Decision Date23 January 1980
Docket NumberNo. 20104,20104
PartiesRichard THATE, Appellant, v. TEXAS & PACIFIC RAILWAY CO., Appellee.
CourtTexas Court of Appeals

Weldon Parkhill, Grand Prairie, Oscar Mauzy, Dallas, for appellant.

Jack Pew, Jr., Jackson, Walker, Winstead, Cantwell & Miller, Dallas, for appellee.

Before AKIN, ROBERTSON and HUMPHREYS, JJ.

ROBERTSON, Justice.

This is a suit for personal injuries sustained by Richard Thate, appellant, when, in order to avoid a falling stanchion which was used to stabilize trucks transported by the railroad, he jumped to the ground from a flatbed railroad car owned by appellee, Texas & Pacific Railway Company. Thate sought recovery on the following alternative theories: 1) strict liability under the Federal Safety Appliance Act, 45 U.S.C.A. §§ 1-43 (West 1972 & Supp.1979) and negligence, both pursuant to the Federal Employer's Liability Act, 45 U.S.C.A. §§ 51-60 (West 1972); 2) common law negligence as to a third party, as provided in the Texas Workers' Compensation Act, Tex.Rev.Civ.Stat.Ann. art. 8307, § 6a (Vernon Supp.1980); and 3) strict liability in tort. The jury found the railroad liable under each theory, but also found Thate negligent on one ground. Accordingly, comparative negligence was assessed at 20% to Thate and 80% to the railroad. After reviewing each party's motion for judgment, the trial court granted the railroad's motion for judgment notwithstanding the verdict and rendered a take-nothing judgment against Thate. By his single point of error, Thate challenges that judgment. We hold that there was evidence of probative value supporting the jury's verdict of common law negligence, and, therefore, that the trial court erred in granting judgment notwithstanding the verdict. Accordingly, we reverse and render.

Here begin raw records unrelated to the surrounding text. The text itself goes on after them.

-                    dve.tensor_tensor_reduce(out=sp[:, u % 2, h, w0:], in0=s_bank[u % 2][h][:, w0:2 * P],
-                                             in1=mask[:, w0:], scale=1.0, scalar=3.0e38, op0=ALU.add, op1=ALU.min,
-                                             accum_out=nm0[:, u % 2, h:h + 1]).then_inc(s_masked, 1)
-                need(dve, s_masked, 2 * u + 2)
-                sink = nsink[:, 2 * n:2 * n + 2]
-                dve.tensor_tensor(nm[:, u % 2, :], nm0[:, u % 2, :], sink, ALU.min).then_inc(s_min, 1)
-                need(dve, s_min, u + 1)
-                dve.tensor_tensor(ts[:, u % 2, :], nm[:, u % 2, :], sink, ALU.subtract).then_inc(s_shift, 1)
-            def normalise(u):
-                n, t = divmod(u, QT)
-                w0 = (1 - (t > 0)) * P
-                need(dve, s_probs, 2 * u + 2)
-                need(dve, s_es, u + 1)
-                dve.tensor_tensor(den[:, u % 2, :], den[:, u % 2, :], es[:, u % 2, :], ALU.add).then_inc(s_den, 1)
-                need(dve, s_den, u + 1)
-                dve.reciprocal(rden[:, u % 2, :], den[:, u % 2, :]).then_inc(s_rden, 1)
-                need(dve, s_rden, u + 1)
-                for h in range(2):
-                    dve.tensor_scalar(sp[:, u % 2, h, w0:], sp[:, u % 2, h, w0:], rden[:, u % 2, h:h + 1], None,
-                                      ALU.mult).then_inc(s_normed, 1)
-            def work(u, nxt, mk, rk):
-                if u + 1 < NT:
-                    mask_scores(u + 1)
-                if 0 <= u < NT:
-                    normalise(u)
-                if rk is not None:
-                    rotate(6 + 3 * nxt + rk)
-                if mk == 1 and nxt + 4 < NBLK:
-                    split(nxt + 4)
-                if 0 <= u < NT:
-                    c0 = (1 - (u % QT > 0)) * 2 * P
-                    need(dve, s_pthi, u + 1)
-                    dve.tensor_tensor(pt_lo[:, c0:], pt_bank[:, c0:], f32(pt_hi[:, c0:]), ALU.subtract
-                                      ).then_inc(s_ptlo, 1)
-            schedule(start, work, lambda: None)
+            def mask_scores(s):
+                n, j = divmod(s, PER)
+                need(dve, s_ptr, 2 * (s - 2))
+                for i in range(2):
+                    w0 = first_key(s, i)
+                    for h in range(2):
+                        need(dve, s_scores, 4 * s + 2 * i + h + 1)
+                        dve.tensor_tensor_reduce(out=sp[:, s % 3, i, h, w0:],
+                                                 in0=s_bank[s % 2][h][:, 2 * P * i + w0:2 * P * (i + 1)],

On January 15, 1975, Thate was employed by Texas & Pacific Motor Transport Company to load and unload trailers on flatbed railroad cars supplied by the railroad. The employees of Motor Transport, while attempting to load a trailer on a particular flatbed car, discovered that one of the stanchions would not lock in its proper position. Normally, when problems arose with the railroad cars, the practice was to contact the railroad to have the problem remedied. Following this practice, the railroad's car repairman was called to repair the stanchion. A chain was used to pull the stanchion up to the proper position and when the car repairman believed the stanchion had locked in that position, he advised Thate to remove the chain. When Thate complied, the stanchion fell and he was forced to jump off the car to avoid being hit. Thate's injuries were allegedly incurred as a result of this occurrence.

In granting a judgment notwithstanding the verdict, a trial court must conclude that no evidence of probative value exists in support of the jury's findings. Therefore, on appeal of such a judgment, a court of civil appeals considers only admissible evidence and inferences tending to support the verdict, and disregards all evidence and inferences to the contrary. Miller v. Bock Laundry Machine Co., 568 S.W.2d 648, 649-50 (Tex.1977); McDonough Brothers, Inc. v. T. C. Bateson Construction Co., 575 S.W.2d 397, 398 (Tex.Civ.App. Beaumont 1978, writ ref'd n. r. e.).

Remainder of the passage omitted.